O prazo prescricional é o ponto mais cobrado. O STJ, no Tema 1.019, firmou o entendimento de que, quando o Poder Público realiza obras no local ou atribui natureza de utilidade pública ou interesse social ao imóvel, o prazo é de 10 anos, com base no art. 1.238, parágrafo único, do Código Civil (usucapião extraordinário). Esse é o prazo que a questão cobra.

NÃO CAIA NESSA!

A banca tenta confundir o candidato com o prazo de 20 anos, que era o entendimento antigo (Súmula 119 do STJ, superada). O STJ evoluiu: hoje, o prazo é de 10 anos quando há obra pública ou afetação do imóvel. Fique atento: a Súmula 119 do STJ foi superada pelo Tema 1.019, que prevalece.

Critério

Desapropriação direta

Desapropriação indireta

Procedimento

Legal (declaração + indenização prévia)

Ilegal (apropriação sem rito)

Natureza

Ato administrativo lícito

Fato administrativo ilícito

Direito do proprietário

Indenização prévia

Ação de indenização

Prazo prescricional

10 anos (art. 1.238, p.ú., CC — Tema 1.019 STJ)

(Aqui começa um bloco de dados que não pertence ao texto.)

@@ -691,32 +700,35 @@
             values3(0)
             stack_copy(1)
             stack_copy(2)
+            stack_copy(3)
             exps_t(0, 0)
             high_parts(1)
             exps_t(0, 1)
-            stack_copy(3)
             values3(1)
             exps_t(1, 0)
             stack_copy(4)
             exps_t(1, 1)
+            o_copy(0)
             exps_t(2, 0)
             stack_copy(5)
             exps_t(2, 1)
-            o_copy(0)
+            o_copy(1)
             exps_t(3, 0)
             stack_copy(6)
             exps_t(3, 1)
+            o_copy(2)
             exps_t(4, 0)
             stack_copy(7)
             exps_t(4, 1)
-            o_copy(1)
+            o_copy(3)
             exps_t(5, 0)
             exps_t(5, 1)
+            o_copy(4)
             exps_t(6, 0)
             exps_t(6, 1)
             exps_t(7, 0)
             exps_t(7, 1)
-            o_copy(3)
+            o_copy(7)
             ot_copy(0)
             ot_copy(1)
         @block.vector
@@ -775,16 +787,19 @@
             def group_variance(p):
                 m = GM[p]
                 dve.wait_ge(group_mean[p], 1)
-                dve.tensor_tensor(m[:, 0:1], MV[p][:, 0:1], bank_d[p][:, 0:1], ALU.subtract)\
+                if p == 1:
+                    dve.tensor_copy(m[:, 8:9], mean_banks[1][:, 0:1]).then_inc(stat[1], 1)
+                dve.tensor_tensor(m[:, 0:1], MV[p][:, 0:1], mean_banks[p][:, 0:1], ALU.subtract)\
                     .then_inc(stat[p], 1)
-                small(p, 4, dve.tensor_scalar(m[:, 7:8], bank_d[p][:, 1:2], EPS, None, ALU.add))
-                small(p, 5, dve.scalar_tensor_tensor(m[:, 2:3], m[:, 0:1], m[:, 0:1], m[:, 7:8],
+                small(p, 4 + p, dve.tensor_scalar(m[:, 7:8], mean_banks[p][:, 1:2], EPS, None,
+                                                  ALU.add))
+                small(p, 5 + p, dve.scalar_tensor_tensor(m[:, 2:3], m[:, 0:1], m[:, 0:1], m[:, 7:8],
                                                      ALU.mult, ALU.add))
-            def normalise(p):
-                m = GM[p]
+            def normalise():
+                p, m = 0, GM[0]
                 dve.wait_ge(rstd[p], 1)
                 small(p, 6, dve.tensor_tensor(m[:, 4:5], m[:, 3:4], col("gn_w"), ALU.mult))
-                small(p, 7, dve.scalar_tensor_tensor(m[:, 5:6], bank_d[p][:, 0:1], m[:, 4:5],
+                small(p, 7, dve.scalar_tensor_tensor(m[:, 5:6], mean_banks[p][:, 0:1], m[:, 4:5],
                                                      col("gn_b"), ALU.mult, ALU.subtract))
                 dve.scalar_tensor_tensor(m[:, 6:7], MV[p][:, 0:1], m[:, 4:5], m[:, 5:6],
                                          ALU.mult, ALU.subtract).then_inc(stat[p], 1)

Alternativa A — ❌ Incorreta

Afirma que é cabível ação de reintegração de posse com prazo prescricional de cinco anos. O erro é duplo: (1) a via correta é a ação de indenização por desapropriação indireta, não a reintegração de posse — o Poder Público já detém a posse e a propriedade se consolidou com a obra; (2) o prazo de cinco anos não corresponde a nenhuma hipótese aplicável ao caso (é o prazo da usucapião especial urbana, art. 183 da CF, que não se confunde com a prescrição da ação indenizatória).

Alternativa B — ❌ Incorreta

Também aponta a reintegração de posse, agora com prazo de quinze anos. Além do erro quanto à via processual (o correto é a ação indenizatória), o prazo de quinze anos não tem previsão legal para essa hipótese — é um distrator numérico sem correspondência normativa.

Alternativa C — ✅ Correta ⟵ GABARITO

A alternativa correta reconhece a desapropriação indireta e o prazo prescricional de dez anos. É exatamente o que a jurisprudência do STJ consolidou: quando o Poder Público invade o imóvel e realiza obra (como a construção da escola), o proprietário pode ajuizar ação de indenização, e o prazo é de 10 anos, conforme o art. 1.238, parágrafo único, do Código Civil, aplicado por analogia (Tema 1.019 do STJ).

Alternativa D — ❌ Incorreta

Reconhece a desapropriação indireta, mas fixa o prazo em vinte anos. Esse era o prazo da Súmula 119 do STJ, superada pelo Tema 1.019, que reduziu para dez anos quando há obra pública ou afetação do imóvel. A banca explora justamente a desatualização jurisprudencial.